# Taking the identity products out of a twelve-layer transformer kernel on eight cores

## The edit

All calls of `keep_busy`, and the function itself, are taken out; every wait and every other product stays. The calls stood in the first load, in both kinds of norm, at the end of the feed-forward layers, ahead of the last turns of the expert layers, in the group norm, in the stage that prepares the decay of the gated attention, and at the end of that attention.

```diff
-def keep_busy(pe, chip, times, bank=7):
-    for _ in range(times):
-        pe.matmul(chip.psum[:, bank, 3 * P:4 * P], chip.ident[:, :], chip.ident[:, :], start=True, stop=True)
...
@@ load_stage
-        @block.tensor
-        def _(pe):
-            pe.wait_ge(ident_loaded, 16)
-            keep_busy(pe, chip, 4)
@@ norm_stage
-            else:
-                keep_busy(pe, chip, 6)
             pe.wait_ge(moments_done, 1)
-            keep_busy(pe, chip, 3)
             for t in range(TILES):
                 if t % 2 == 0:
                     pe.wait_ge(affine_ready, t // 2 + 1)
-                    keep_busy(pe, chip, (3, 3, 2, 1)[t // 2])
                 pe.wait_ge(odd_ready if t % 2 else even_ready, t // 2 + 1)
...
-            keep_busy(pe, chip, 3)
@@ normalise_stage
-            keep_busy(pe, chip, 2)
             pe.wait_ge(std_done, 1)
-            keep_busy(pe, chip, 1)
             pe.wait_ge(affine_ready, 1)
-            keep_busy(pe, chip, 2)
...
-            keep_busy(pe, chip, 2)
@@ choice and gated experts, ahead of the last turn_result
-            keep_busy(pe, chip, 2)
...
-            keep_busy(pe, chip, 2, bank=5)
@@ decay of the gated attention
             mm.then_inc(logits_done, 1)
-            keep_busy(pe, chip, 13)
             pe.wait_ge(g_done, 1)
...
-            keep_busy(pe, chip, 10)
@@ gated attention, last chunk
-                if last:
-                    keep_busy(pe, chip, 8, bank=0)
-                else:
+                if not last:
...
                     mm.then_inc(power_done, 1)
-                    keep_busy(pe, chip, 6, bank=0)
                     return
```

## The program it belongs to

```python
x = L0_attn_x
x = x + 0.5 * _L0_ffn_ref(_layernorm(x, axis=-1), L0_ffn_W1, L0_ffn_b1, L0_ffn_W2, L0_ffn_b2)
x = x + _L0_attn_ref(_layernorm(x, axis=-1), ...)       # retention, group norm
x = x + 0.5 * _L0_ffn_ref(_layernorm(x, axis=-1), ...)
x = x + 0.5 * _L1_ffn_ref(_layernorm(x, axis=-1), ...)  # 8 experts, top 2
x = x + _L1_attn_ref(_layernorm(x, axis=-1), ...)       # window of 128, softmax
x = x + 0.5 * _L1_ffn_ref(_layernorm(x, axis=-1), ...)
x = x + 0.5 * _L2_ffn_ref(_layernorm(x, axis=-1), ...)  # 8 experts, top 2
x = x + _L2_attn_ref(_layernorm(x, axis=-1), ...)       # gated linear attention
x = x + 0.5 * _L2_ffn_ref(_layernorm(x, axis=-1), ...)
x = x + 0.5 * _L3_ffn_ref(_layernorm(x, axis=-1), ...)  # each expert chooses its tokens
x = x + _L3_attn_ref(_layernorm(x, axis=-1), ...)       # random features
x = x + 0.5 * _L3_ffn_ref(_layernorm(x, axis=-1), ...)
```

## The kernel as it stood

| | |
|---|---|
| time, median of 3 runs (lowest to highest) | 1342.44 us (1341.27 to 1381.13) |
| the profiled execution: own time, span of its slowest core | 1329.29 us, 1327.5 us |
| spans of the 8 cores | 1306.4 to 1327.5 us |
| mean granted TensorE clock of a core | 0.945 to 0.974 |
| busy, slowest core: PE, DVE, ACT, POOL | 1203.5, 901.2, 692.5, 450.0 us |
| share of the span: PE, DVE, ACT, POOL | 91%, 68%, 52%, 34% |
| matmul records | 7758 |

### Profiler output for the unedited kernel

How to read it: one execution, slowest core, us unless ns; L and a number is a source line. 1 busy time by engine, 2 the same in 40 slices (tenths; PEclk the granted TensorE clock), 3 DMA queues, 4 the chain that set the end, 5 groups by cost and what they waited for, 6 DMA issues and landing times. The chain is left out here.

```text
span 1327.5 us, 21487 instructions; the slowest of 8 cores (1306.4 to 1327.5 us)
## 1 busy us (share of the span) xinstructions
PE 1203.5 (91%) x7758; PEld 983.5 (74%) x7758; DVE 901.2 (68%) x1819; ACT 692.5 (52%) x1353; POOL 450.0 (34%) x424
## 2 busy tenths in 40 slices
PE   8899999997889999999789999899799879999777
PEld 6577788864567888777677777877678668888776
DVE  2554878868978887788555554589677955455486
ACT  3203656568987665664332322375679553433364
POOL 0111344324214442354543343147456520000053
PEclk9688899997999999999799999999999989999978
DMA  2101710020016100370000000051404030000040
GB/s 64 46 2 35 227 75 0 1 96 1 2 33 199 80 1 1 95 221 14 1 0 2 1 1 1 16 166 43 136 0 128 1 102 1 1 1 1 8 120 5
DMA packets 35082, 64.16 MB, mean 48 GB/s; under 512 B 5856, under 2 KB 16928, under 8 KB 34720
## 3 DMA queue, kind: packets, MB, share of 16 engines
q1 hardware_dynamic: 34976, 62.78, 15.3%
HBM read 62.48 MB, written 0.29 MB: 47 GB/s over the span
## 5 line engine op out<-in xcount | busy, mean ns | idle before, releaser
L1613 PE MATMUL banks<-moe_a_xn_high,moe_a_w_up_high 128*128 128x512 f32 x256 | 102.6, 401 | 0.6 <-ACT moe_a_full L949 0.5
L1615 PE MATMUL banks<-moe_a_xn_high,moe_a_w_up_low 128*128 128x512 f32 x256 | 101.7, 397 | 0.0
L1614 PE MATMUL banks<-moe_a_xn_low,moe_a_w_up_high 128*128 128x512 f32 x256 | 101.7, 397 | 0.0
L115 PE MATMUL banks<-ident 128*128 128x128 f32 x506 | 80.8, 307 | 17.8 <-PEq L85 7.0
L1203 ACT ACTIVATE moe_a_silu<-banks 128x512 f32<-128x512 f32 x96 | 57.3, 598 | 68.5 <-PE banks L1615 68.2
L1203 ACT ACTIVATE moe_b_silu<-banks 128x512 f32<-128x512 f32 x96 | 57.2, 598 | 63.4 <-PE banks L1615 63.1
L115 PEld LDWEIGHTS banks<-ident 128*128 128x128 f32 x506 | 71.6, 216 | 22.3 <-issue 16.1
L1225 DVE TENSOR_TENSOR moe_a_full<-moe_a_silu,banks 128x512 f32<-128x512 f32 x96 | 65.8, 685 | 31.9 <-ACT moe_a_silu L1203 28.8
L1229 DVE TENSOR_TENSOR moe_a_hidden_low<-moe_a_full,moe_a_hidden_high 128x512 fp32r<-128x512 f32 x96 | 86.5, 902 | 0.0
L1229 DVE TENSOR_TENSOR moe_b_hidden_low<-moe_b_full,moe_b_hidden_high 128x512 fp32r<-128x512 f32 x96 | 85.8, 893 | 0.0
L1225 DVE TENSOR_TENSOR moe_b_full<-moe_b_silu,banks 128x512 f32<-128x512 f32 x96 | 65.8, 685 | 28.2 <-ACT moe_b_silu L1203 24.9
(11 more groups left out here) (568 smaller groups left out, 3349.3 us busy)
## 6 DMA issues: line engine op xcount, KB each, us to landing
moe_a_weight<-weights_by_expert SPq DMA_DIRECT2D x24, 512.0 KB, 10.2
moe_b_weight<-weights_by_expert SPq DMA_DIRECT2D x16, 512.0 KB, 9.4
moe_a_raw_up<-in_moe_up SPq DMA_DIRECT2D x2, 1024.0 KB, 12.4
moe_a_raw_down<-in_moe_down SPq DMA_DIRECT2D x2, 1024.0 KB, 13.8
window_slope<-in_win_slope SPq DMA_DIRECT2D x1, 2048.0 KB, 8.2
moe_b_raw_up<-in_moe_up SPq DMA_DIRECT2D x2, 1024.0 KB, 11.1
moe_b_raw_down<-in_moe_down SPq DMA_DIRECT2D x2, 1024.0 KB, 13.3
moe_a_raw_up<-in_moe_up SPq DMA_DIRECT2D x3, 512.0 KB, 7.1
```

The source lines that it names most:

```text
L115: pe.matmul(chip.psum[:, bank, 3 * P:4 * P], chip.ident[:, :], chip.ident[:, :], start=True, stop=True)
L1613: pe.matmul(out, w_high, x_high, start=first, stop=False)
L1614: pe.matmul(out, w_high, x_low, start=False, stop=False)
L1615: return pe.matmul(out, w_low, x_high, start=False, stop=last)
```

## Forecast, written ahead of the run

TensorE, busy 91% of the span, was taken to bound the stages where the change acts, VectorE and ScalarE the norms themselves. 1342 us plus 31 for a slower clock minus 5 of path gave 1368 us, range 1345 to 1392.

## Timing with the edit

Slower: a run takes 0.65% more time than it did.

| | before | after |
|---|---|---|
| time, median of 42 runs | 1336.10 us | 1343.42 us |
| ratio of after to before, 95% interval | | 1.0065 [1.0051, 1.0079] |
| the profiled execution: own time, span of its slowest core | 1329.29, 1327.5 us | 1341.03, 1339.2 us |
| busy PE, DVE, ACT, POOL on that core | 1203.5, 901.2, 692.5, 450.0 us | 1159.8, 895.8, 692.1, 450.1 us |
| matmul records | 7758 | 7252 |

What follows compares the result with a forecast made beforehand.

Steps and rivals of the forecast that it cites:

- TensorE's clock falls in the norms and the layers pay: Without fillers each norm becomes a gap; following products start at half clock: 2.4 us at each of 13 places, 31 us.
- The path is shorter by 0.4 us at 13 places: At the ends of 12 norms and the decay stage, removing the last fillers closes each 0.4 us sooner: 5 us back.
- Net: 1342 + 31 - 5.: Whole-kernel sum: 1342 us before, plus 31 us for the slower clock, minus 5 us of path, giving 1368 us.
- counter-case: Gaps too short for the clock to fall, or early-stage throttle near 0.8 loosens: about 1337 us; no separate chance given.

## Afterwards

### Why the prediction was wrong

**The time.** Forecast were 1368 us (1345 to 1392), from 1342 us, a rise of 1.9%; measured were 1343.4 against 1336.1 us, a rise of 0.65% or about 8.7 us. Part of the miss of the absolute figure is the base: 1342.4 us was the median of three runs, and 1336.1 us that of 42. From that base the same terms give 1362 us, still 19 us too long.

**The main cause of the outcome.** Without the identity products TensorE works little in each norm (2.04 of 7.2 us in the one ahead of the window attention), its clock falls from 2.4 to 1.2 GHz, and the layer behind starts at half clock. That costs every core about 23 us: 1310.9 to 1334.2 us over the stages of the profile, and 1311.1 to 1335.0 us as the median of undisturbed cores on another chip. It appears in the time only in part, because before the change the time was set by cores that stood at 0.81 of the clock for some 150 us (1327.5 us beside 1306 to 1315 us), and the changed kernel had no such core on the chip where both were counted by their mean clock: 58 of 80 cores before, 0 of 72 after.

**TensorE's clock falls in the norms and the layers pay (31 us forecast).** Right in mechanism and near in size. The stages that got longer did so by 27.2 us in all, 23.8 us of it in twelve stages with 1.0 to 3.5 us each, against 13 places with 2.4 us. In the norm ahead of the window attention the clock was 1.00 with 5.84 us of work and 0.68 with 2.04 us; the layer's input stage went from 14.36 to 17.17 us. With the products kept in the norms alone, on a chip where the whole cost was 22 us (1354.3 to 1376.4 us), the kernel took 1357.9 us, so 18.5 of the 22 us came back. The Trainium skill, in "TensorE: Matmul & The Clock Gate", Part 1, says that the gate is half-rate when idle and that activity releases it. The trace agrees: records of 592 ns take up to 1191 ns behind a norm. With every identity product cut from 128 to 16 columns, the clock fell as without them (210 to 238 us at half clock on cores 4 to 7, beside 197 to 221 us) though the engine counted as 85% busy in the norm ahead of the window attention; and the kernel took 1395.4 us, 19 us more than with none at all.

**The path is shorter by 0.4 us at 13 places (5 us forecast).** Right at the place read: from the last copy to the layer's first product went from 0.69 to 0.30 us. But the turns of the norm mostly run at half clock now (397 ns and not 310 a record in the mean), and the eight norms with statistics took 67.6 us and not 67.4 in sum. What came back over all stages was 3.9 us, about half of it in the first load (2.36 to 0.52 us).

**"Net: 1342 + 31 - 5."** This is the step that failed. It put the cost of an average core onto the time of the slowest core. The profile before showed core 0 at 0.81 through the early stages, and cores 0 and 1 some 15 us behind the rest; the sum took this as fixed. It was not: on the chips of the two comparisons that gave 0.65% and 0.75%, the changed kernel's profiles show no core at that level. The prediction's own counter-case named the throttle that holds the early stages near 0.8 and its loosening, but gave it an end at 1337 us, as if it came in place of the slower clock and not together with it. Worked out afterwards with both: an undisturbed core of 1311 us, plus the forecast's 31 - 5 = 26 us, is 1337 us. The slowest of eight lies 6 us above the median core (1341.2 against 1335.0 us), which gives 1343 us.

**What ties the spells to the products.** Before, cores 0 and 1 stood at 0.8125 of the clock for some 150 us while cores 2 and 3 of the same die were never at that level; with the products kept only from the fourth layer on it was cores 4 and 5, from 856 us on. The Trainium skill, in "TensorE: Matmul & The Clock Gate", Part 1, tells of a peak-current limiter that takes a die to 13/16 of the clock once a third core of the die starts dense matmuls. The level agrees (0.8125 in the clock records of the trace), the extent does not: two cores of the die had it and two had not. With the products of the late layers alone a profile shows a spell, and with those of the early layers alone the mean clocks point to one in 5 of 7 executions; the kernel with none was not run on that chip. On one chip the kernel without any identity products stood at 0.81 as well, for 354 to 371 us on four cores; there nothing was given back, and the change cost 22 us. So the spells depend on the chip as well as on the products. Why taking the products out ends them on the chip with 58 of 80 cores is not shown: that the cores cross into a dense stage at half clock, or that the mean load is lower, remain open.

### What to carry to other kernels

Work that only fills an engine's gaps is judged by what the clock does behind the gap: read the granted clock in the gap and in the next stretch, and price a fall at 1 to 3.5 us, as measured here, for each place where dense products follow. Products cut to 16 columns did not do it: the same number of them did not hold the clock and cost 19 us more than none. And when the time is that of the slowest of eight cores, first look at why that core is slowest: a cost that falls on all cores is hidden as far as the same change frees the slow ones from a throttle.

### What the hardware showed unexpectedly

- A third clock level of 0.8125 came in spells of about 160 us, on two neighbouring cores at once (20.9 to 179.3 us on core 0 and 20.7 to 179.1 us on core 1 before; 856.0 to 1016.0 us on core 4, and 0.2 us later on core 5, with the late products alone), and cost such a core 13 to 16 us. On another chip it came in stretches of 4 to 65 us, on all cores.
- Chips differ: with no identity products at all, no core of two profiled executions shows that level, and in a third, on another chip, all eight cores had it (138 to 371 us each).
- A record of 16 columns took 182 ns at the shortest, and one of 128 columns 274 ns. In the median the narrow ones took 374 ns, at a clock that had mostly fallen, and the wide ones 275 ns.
++++++++++
▸ **Work to complete**:
When the word "such" shows up in a line of the entries, pull that line out.

▸ **Worked solution**:
**The main cause of the outcome.** Without the identity products TensorE works little in each norm (2.04 of 7.2 us in the one ahead of the window attention), its clock falls from 2.4 to 1.2 GHz, and the layer behind starts at half clock. That costs every core about 23 us: 1310.9 to 1334.2 us over the stages of the profile, and 1311.1 to 1335.0 us as the median of undisturbed cores on another chip. It appears in the time only in part, because before the change the time was set by cores that stood at 0.81 of the clock for some 150 us (1327.5 us beside 1306 to 1315 us), and the changed kernel had no such core on the chip where both were counted by their mean clock: 58 of 80 cores before, 0 of 72 after.
- A third clock level of 0.8125 came in spells of about 160 us, on two neighbouring cores at once (20.9 to 179.3 us on core 0 and 20.7 to 179.1 us on core 1 before; 856.0 to 1016.0 us on core 4, and 0.2 us later on core 5, with the late products alone), and cost such a core 13 to 16 us. On another chip it came in stretches of 4 to 65 us, on all cores.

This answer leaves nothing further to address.